UK tomato growth is becoming problematic./Credit: Getty

Merseyside farmer Olly Harrison, who has his own YouTube channel Olly Blogs Agricontract farmer, says the supermarkets’ unwillingness to pay a fair price following energy price hikes has meant many British farmers have simply stopped growing tomatoes. “It’s not Brexit; it’s not climate change; it’s basically people not wanting to pay enough to keep them on the shelves, and there being too much risk and no profit in it, so everyone has stopped growing it.”

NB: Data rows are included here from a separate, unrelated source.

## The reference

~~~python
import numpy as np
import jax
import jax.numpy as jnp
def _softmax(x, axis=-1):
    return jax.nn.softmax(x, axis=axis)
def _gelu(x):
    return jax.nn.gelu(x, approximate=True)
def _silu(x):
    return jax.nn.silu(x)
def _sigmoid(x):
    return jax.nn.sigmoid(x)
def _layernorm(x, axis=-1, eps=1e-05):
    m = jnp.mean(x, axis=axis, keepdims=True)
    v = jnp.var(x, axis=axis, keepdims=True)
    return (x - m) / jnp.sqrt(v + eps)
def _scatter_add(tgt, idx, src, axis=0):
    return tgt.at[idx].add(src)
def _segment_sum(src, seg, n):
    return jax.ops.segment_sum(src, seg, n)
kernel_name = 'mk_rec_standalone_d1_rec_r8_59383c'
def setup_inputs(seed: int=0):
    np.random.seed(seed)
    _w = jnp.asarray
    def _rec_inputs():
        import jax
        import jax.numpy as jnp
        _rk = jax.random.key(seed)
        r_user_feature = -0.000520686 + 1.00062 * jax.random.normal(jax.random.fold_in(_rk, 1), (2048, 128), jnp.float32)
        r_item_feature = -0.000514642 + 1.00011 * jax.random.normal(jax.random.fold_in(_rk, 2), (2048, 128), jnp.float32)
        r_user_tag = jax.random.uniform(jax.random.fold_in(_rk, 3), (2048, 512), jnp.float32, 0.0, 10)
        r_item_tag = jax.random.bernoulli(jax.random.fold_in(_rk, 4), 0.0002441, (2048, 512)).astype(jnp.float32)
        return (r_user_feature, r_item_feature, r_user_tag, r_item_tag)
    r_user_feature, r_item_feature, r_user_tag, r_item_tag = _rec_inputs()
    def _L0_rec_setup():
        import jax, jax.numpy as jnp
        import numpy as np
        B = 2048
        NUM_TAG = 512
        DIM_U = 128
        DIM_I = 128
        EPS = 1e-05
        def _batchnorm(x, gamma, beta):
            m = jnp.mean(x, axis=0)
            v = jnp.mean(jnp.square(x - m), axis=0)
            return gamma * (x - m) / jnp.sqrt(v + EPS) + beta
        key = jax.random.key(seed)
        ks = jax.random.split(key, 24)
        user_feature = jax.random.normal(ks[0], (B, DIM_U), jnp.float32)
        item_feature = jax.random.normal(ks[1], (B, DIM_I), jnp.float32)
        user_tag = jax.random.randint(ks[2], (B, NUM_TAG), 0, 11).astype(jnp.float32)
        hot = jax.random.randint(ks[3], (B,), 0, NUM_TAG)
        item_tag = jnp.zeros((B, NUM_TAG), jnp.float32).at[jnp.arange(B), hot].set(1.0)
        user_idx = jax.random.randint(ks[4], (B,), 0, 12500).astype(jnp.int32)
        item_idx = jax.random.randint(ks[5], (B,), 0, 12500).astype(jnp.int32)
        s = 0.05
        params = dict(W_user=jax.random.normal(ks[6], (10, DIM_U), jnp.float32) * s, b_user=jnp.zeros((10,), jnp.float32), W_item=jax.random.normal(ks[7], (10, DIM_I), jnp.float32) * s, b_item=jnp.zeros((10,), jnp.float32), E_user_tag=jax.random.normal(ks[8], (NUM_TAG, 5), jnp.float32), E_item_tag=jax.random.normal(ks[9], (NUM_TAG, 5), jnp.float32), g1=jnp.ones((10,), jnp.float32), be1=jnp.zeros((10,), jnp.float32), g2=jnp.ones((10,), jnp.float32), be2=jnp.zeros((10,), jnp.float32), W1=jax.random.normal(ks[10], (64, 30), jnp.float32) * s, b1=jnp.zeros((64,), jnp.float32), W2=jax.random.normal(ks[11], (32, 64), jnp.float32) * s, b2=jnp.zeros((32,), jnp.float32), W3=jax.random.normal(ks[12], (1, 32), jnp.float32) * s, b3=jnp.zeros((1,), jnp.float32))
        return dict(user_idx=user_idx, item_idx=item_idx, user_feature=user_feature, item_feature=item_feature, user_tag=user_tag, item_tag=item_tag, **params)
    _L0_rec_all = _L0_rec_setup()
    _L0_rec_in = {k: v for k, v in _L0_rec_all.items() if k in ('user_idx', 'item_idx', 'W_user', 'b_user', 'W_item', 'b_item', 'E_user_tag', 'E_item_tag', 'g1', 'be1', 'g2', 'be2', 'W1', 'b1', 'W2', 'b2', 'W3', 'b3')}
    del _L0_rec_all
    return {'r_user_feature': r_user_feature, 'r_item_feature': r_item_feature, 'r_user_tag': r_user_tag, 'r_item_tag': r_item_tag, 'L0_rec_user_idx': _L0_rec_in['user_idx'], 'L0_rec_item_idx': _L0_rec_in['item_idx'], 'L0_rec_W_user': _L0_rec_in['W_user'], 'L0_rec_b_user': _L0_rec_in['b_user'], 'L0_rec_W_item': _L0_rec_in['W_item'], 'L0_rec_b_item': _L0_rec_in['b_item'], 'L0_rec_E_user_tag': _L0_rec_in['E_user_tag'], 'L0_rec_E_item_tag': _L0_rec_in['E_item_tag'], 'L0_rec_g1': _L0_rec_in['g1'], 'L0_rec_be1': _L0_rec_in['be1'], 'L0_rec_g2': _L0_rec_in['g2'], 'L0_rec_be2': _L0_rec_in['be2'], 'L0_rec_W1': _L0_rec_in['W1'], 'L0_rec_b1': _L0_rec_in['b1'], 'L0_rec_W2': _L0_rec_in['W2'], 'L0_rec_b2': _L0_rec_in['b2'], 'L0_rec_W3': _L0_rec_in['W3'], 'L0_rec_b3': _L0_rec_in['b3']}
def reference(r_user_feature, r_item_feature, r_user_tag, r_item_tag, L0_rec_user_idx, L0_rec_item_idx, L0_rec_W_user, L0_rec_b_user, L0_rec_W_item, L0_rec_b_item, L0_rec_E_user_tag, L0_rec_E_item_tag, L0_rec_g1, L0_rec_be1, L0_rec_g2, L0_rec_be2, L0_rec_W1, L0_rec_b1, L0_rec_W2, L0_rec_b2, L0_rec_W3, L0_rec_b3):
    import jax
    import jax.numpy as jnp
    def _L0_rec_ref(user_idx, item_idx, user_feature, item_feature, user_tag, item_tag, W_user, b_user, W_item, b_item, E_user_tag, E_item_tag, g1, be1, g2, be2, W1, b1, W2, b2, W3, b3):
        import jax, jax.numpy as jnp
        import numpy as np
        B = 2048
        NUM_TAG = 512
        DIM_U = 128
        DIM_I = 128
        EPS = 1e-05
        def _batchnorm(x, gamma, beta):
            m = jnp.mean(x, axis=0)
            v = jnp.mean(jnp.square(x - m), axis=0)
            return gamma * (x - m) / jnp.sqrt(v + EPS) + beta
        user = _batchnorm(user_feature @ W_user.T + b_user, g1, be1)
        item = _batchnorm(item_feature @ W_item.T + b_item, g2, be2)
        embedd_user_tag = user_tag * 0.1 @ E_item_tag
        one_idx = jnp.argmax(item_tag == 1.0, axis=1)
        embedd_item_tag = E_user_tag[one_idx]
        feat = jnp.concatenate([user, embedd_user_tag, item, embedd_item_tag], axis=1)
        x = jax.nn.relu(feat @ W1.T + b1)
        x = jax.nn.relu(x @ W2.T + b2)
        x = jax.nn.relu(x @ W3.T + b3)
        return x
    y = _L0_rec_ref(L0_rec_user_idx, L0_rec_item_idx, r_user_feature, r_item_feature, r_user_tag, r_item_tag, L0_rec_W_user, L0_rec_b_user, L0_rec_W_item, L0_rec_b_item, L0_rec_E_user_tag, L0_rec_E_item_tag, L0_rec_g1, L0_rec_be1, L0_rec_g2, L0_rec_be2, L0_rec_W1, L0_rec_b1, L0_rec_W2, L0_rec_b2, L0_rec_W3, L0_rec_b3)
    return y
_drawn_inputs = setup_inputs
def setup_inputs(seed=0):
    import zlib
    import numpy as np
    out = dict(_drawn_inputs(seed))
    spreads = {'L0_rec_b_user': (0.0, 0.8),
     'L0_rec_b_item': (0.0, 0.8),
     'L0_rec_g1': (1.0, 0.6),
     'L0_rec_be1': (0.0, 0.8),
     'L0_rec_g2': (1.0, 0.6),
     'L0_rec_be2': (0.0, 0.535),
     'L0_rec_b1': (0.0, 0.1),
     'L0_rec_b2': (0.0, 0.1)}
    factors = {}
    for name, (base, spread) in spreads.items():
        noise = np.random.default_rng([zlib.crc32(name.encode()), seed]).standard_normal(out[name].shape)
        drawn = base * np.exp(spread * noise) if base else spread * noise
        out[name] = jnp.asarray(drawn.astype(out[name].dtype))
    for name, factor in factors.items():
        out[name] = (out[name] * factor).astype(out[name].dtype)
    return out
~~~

Fresh produce has become incredibly cheap for UK consumers over the past 10 years, adds Jack Ward of the British Growers Association. “Growers are going, ‘Do you know what? We just can’t afford to grow this stuff at the price you’re offering.’ [Supermarkets] have to go back and look at the way they engage with their suppliers and, in particular, the costs of production have got to be picked up in order to keep this stuff flowing through to the supermarket shelves.”

Growers have no spare cash in the coffers to cover extra production costs, stresses Ward. “We’ve delivered amazing value for money, margins that are 1-2% at best, then when we’ve had this super-inflation over the past year, there’s no hiding place, there’s no surplus nest in the system to finance it. Energy in some cases, particularly gas and electricity, has gone up four-fold. Who is going to shoulder those additional costs? Up and down the country there are empty glasshouses that last year would have been growing cucumbers and tomatoes.”

Has Brexit also contributed to the current supply crisis? Ward states: “Brexit is a bit of a smokescreen for what’s actually sitting at the heart of this. It’s much more about the prices that retailers are prepared to pay UK growers for continuity of supply.”

When will tomatoes be back on the shelves?

British Growers Association’s Jack Ward is optimistic supply will be restored quickly. He told us: “The retailers are saying two to three weeks. They will be in very, very close contact with their suppliers in Spain and Morocco and the thing they will all be asking is how quickly can we restore supply.”

Speaking on LBC London radio, former Sainsbury’s CEO Justin King said supermarkets will solve the problem reasonably quickly, claiming “in a matter of a small number of days”. He added: “On the whole, fair purchase policies – that’s what supermarkets call this – are the right way to manage it in the short term.”

Is there support on the way for British horticulture?

In a statement, Defra says: “We recognise the challenges farmers are facing due to global pressures on input costs, such as feed, fuel and fertiliser, and Defra has taken a number of steps to support the agriculture industry.” It says this includes increasing the number of seasonal workers visas for the horticulture sector to 45,000.

However, horticulture has been left out of the Government’s newly announced Energy Bills Discount Scheme (EBDS), which offers energy-bill support for businesses. (EBDS will take over from the current Energy Bill Relief Scheme that expires at the end of March.)

Former Sainsbury’s CEO Justin King says a lack of support from Government during the energy crisis has hit the horticulture sector hard.

“By far the biggest issue for that sector has been that the Government chose not to make it part of its energy support package. Without the support on energy, it’s not been economically viable to produce under glass during the winter this year in the UK.” King adds that salad vegetables used to be produced in the UK year-round. “In North Kent in Thanet, [had] the largest greenhouses in Europe, which used to be full of peppers, cucumbers and tomatoes. Sainsbury’s used to have year-round British tomatoes grown in those greenhouses.”

NFU’s Minette Batters says she has repeatedly pointed out how energy prices threaten next year’s UK-grown crops of tomatoes, peppers and cucumbers. She adds, not providing energy support to horticulture also seems at odds with the Government’s National Food Strategy, which includes ambitions to grow more fruit and vegetables. “While we accept that farming businesses can’t be insulated from long-term market realities, the Government must recognise that its current approach seriously undermines our ability to produce food,” says Batters.